A Buenos-Ayres, son exil lui avait semblé supportable. C’était une grande ville à l’européenne; il y fallait rechercher longuement les derniers vestiges de la vie coloniale, pour se convaincre qu’on était en Amérique. Elle s’étonnait seulement d’être descendue dans un hôtel modeste, de n’avoir pas d’automobile à sa porte; mais aucune secousse n’avait troublé son existence.

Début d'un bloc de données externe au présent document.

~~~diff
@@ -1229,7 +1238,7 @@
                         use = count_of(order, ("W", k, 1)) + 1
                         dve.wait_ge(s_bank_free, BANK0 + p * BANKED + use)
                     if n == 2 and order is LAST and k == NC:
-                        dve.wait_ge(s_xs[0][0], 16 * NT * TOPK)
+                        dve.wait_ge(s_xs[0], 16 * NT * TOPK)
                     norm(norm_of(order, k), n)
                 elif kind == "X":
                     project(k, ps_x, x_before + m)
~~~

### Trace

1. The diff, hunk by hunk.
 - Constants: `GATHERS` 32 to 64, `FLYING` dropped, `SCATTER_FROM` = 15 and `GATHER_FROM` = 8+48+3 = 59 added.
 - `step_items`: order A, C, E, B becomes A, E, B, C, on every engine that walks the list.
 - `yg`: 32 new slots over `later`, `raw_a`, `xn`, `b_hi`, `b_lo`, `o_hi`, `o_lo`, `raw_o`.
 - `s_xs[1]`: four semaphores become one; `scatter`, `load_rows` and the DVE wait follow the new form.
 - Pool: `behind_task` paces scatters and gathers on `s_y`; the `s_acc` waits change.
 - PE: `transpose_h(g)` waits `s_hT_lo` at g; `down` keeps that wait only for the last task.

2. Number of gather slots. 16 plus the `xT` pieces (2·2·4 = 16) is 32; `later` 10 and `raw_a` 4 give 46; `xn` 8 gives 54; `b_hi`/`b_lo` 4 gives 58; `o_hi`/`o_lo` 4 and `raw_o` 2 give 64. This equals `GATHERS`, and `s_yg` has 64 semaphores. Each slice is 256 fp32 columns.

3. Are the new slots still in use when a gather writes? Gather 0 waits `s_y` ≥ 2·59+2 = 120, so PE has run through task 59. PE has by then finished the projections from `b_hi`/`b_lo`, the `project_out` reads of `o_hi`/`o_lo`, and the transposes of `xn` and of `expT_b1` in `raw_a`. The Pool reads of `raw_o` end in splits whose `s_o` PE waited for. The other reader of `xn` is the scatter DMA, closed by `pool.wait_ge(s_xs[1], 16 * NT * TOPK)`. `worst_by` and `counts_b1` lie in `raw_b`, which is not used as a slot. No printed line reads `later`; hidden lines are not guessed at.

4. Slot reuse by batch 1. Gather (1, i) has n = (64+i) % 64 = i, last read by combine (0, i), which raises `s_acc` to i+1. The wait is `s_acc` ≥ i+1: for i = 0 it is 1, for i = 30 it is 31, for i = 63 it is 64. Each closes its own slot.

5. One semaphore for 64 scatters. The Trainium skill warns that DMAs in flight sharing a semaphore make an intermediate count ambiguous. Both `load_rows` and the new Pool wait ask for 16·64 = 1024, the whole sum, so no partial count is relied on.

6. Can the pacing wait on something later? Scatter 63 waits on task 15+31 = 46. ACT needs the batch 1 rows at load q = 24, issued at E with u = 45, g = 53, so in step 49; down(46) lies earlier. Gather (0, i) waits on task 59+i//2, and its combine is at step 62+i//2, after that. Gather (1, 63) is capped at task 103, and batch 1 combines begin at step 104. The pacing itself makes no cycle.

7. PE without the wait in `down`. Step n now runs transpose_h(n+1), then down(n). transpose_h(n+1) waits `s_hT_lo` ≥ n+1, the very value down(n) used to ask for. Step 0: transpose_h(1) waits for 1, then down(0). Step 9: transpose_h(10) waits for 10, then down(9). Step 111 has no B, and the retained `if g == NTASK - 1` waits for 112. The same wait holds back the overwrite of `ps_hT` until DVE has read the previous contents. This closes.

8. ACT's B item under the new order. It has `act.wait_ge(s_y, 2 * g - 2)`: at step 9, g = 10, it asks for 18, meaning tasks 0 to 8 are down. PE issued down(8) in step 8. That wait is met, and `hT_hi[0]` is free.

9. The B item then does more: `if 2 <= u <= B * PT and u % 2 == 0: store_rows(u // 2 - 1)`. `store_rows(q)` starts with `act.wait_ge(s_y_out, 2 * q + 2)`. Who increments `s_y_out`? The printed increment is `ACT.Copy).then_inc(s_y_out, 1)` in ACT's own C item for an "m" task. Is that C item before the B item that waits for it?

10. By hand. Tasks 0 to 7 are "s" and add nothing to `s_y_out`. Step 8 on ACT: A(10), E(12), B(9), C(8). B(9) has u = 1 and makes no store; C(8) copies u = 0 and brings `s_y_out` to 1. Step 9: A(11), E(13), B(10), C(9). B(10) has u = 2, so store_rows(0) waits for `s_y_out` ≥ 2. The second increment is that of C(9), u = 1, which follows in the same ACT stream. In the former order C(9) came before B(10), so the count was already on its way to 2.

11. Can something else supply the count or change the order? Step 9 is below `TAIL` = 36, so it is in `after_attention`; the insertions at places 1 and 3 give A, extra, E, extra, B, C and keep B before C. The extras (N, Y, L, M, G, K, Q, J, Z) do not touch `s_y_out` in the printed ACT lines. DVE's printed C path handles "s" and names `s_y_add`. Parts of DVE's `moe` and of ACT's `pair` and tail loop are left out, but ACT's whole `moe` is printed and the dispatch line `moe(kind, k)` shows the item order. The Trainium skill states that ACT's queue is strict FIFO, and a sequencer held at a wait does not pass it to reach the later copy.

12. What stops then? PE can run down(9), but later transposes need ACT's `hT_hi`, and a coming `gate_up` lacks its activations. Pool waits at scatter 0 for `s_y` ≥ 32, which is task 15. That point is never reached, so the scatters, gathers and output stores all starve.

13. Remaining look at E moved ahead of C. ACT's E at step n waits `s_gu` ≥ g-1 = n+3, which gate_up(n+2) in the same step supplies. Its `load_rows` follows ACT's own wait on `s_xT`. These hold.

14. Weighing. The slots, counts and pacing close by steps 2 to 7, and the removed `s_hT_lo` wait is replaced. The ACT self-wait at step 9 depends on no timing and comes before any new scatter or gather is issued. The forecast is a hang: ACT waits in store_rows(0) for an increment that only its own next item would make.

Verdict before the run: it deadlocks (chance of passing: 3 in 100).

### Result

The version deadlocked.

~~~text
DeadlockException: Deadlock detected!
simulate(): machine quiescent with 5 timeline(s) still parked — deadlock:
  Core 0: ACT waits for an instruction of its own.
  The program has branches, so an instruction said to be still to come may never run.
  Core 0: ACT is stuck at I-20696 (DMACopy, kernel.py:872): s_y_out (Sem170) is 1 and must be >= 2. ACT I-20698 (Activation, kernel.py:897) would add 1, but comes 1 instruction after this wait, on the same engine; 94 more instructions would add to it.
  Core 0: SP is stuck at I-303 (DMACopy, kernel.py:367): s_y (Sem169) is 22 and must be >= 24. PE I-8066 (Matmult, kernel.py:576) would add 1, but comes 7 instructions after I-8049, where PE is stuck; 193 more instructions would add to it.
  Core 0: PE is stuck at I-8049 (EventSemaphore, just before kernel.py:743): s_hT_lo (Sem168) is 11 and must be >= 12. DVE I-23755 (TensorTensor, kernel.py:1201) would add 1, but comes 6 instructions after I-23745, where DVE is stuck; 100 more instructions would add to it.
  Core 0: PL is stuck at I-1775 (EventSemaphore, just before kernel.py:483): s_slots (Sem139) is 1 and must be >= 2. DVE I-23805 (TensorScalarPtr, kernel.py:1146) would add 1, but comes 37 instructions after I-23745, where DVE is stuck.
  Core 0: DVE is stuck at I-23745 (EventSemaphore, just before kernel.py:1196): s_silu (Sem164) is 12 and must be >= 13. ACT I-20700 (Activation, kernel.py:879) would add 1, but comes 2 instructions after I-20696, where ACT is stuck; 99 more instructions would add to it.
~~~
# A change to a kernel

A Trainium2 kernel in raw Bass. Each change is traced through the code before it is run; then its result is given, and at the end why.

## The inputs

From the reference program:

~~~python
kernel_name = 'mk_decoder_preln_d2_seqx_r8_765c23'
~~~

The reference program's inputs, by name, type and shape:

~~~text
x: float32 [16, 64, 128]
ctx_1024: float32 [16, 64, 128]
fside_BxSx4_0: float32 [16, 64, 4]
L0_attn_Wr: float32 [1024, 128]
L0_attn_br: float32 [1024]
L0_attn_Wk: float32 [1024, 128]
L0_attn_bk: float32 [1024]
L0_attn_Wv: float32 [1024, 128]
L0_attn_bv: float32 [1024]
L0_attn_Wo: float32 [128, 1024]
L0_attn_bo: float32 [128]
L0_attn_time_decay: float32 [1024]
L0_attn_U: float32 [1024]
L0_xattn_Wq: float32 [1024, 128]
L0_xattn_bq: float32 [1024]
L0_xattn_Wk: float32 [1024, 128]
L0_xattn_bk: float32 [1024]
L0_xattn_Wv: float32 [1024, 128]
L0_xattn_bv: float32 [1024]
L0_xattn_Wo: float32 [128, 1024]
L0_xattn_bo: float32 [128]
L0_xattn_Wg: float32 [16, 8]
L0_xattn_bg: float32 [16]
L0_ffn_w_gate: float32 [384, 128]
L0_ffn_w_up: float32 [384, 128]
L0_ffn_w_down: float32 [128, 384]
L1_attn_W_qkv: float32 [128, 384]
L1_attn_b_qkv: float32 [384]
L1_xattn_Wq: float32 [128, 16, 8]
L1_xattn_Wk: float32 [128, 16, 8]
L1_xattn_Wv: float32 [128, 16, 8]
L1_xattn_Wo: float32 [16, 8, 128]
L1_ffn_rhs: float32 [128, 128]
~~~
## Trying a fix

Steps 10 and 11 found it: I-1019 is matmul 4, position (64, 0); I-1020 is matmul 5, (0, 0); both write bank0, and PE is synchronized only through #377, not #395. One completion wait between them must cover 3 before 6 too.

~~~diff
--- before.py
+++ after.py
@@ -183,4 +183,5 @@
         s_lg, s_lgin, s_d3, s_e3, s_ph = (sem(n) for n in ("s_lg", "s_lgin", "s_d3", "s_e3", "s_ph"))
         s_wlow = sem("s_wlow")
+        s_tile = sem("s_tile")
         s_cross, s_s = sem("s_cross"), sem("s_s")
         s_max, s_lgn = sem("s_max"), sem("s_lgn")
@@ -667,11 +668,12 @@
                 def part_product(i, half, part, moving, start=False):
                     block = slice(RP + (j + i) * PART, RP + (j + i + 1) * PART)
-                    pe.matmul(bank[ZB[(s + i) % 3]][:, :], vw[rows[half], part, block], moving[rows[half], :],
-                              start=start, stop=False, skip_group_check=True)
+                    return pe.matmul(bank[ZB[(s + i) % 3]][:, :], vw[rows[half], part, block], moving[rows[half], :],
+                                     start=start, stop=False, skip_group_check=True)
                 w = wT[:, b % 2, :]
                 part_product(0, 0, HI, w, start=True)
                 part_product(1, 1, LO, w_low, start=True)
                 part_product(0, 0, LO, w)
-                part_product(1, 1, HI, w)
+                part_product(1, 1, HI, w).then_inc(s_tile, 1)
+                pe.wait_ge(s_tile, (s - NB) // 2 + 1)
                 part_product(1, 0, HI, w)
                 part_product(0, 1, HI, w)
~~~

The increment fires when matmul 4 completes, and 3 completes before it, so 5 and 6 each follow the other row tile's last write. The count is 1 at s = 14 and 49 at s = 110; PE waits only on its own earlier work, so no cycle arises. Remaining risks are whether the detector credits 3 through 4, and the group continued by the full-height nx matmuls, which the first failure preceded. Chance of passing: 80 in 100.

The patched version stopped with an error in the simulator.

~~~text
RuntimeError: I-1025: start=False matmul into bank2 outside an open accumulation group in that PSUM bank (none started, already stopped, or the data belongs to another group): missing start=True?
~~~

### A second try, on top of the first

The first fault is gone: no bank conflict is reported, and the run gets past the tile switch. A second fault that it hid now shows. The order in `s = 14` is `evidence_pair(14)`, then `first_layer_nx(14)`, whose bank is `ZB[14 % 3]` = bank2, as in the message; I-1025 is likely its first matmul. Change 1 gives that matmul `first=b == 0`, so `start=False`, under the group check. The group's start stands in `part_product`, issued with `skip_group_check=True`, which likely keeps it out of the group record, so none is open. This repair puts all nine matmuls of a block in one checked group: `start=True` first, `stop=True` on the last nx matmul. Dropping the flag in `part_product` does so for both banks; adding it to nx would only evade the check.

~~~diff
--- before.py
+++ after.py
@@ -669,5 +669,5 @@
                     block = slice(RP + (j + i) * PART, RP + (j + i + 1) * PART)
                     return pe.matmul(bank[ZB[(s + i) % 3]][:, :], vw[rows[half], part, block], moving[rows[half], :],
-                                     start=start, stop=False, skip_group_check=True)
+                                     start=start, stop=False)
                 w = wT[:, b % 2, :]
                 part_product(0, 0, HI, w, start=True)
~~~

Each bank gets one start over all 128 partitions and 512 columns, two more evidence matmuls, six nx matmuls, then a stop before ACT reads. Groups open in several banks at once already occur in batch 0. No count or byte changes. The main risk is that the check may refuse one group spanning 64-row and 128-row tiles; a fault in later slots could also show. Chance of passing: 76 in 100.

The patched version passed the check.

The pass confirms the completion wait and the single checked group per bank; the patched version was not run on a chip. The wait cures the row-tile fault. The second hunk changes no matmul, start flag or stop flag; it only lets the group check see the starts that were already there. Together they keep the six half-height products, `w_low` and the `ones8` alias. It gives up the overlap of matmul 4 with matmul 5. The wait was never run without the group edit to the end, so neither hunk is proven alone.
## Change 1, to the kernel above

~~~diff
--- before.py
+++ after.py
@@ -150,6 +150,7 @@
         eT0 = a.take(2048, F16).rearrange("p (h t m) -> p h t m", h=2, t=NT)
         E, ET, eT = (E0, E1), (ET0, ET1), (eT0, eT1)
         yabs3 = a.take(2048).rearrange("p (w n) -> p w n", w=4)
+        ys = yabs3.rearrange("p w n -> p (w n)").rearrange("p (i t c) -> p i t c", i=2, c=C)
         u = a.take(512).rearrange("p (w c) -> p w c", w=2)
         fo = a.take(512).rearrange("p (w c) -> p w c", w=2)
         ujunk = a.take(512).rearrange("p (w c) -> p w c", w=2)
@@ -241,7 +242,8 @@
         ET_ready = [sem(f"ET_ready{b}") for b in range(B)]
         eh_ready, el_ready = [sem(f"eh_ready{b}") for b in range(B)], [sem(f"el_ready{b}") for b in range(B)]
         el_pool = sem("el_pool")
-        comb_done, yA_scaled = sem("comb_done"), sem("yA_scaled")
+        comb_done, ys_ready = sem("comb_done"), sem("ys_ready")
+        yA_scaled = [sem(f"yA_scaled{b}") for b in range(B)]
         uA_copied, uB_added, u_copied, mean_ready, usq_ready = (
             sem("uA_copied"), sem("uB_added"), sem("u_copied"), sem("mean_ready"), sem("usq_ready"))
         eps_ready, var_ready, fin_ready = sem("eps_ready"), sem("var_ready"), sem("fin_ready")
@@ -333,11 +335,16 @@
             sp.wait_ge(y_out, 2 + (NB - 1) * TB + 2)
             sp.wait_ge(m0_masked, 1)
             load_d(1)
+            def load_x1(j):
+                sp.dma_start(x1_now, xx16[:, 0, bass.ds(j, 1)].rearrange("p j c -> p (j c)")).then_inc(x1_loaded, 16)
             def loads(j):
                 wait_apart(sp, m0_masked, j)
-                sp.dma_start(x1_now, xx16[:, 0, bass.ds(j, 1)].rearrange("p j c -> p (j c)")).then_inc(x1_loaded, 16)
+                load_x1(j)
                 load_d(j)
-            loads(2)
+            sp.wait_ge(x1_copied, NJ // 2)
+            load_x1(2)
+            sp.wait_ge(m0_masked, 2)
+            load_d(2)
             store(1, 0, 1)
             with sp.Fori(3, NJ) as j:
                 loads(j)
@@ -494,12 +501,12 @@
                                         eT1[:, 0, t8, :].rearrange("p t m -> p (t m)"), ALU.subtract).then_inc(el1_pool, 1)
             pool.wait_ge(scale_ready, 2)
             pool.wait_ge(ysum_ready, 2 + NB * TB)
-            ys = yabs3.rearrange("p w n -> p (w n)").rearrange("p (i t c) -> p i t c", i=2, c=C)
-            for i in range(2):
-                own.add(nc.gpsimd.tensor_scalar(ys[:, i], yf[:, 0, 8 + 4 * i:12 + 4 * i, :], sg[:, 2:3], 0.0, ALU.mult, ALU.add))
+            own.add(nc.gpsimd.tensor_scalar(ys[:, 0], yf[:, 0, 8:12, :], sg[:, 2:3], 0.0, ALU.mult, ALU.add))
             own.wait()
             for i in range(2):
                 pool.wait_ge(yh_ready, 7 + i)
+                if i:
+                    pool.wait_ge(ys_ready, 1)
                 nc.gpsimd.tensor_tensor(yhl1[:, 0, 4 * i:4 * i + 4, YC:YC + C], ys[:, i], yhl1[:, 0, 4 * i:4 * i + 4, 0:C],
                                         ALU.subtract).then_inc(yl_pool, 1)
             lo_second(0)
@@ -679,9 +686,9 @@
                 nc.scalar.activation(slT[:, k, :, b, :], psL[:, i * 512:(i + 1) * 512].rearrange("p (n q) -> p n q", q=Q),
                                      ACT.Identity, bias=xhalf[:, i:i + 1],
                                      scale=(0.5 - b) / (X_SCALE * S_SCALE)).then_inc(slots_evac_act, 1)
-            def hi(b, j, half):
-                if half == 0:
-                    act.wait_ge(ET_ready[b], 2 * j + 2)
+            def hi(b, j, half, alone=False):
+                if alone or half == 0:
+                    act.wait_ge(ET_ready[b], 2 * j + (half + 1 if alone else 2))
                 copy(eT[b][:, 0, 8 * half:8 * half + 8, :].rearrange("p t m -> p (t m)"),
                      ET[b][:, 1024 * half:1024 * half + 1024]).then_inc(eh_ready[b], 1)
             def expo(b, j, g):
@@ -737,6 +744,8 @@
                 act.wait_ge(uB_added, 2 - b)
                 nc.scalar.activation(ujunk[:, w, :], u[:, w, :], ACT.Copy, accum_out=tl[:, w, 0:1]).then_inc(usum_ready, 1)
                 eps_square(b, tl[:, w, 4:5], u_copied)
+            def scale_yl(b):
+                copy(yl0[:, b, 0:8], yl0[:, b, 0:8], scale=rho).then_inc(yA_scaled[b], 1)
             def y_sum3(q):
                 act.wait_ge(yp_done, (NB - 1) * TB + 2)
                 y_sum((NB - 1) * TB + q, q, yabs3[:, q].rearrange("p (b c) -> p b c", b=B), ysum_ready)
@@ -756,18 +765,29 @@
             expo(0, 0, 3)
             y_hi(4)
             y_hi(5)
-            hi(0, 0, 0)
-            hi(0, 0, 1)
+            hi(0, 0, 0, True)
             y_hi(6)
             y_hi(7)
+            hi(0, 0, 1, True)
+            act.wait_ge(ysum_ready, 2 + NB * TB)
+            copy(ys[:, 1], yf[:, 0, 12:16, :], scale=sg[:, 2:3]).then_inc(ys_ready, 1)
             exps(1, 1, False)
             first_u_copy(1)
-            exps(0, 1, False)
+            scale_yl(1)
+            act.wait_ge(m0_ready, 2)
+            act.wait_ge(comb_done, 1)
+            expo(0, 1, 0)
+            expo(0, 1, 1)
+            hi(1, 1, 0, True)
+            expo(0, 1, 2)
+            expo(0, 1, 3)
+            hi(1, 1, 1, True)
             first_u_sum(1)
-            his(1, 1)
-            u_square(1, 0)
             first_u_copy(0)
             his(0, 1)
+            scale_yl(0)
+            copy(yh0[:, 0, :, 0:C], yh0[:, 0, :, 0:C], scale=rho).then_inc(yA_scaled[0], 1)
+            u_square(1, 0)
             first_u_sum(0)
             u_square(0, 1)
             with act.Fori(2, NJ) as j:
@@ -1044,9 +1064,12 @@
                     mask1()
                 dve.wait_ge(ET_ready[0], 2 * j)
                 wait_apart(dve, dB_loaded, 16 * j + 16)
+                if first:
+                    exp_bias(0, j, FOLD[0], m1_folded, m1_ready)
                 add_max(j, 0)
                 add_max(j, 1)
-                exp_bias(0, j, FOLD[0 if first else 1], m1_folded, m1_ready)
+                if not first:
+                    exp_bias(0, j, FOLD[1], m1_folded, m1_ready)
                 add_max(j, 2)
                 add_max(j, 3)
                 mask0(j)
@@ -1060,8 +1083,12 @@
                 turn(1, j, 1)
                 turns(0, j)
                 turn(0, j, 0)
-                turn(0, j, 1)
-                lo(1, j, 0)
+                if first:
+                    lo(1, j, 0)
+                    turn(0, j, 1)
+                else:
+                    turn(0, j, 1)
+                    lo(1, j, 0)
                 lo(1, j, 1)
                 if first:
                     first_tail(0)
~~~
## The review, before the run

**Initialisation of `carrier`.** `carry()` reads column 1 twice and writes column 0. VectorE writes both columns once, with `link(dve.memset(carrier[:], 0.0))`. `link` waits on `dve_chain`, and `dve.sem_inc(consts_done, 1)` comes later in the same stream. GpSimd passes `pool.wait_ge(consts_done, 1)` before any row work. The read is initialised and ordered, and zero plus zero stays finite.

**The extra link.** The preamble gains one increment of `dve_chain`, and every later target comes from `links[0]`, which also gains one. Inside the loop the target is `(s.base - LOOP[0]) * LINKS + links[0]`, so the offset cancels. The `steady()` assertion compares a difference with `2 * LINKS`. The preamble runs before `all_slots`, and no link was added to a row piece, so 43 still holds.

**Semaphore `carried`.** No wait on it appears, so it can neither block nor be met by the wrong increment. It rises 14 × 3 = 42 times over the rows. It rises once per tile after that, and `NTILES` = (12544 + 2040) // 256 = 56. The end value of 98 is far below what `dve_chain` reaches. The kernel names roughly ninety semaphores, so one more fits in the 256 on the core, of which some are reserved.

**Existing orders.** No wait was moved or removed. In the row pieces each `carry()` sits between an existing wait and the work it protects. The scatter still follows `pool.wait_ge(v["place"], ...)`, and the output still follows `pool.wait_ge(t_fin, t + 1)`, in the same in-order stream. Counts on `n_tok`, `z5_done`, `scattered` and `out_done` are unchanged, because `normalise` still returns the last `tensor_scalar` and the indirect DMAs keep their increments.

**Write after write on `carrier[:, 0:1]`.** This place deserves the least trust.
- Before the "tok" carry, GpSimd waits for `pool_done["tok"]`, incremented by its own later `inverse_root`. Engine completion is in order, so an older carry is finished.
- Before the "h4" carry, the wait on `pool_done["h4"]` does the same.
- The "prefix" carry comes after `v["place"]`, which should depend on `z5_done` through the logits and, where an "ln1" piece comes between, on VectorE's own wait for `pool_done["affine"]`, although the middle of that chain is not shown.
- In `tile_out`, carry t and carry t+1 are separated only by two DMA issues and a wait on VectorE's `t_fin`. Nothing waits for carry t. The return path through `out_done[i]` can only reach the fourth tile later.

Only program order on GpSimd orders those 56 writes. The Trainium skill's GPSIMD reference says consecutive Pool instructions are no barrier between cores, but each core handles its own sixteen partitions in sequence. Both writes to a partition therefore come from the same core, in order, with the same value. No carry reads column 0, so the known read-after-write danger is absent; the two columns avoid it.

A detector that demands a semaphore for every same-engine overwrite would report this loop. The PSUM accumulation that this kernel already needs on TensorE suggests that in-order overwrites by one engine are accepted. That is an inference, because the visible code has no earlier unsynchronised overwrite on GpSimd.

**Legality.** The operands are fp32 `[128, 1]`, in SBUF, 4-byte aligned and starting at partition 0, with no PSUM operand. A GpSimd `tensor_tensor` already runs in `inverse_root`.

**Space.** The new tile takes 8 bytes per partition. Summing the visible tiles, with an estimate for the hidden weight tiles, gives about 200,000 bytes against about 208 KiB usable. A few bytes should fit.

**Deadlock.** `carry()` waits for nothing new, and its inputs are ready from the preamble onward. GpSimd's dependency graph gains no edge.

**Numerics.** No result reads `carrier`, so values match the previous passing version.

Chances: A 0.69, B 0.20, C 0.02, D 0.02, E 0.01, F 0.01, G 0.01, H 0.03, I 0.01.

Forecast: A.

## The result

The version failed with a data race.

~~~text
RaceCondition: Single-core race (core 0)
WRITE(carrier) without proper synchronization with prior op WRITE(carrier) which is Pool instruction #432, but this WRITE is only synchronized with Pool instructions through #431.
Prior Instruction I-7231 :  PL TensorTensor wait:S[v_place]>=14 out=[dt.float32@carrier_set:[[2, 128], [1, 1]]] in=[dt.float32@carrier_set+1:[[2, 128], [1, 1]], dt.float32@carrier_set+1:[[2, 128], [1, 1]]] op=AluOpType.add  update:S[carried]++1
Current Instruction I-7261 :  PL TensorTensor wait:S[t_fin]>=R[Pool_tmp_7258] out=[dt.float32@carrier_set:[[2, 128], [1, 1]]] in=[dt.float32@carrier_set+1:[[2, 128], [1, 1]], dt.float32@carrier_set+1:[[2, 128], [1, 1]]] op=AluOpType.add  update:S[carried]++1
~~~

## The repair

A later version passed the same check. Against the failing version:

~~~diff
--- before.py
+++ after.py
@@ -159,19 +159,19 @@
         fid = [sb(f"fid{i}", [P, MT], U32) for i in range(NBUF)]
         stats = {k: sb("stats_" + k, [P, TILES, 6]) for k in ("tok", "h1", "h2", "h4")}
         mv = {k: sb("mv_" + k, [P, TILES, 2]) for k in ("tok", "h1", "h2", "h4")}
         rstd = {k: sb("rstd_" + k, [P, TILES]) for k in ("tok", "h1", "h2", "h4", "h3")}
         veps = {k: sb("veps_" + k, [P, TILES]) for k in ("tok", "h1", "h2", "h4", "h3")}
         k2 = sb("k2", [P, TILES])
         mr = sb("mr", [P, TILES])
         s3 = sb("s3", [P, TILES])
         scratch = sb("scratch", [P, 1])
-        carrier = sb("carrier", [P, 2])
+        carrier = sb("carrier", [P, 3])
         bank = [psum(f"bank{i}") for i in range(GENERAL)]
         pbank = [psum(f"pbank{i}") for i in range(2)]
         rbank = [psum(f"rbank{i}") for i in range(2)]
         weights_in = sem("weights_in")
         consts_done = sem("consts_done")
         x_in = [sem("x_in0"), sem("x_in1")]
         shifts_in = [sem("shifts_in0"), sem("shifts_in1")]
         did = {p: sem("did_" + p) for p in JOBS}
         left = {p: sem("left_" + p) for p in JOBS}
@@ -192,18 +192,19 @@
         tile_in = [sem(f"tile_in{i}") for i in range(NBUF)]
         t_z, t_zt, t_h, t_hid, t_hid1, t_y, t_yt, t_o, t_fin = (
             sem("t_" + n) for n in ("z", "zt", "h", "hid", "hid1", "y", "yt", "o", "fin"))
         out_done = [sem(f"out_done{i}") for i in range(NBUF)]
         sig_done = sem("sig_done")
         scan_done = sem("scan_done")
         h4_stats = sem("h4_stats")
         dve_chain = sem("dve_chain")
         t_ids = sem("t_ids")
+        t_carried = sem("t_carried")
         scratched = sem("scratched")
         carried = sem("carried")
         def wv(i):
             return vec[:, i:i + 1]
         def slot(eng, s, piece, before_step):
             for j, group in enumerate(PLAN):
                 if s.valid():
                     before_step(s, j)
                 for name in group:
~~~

Tandis que ce voyage par les plaines interminables où le train file des heures et des heures sans rencontrer ni un être vivant, ni une maison, où le vide semble régner en maître à la surface du monde; l’arrivée enfin dans ce pays perdu où les roues des voitures et les pieds des voyageurs soulèvent des nuages de poussière, où la terre qui flotte dans l’air obstrue les poumons, où tous les gens ont des airs d’abandonnés et vous traitent cependant en camarades, comme si à force de vivre loin des autres agglomérations humaines ils avaient fini par se croire vos égaux!

Hélas! «où était-elle venue se perdre»!

Robledo devinant la pensée de Watson répondit à son interrogation muette.

—Mon ami travaillera avec nous comme ingénieur; ne vous inquiétez pas de lui. Il aura une part dans nos affaires, mais je la prendrai sur ce qui me revient.

Le jeune homme écouta le prudent récit que Robledo lui fit des malheurs des Torrebianca, puis il se borna à dire:

—Puisque votre ami vient travailler avec nous, j’exige que sa part soit prise sur ce qui nous revient à nous deux. Il me paraît être un excellent homme et je suis prêt à l’aider. Sa femme aussi me fait pitié.

Robledo, reconnaissant, serra la main du généreux Watson, et il ne parlèrent plus de cette question.

Le lendemain matin, Hélène, qui savait assez bien s’adapter aux vicissitudes de l’existence, fit preuve d’activité et d’initiative.

Quelques semaines auparavant, elle cherchait à briller dans les salons; elle voulait maintenant faire admirer à ces hommes ses talents domestiques. Vêtue d’un costume tailleur, qu’elle avait cessé de porter à Paris et qui était ici un modèle d’élégance, elle entreprit, les mains gantées, d’introduire dans la maison l’ordre et la propreté; elle commandait la grosse métisse et ses deux acolytes; mais lorsqu’elle essayait de prêcher d’exemple, sa maladresse devenait évidente. Parfois elle hésitait, ne savait plus diriger l’exécution de ses ordres et la métisse devait intervenir pour la tirer d’affaire.

La grande lampe qui servait à cuire les aliments utilisait la même essence que les moteurs des perforatrices. Hélène, encouragée par la facilité d’emploi de ce fourneau, voulut s’essayer aux travaux culinaires; elle dut bientôt reconnaître la supériorité de la servante à la peau cuivrée et prit enfin le parti de rire la première de son inaptitude aux travaux domestiques.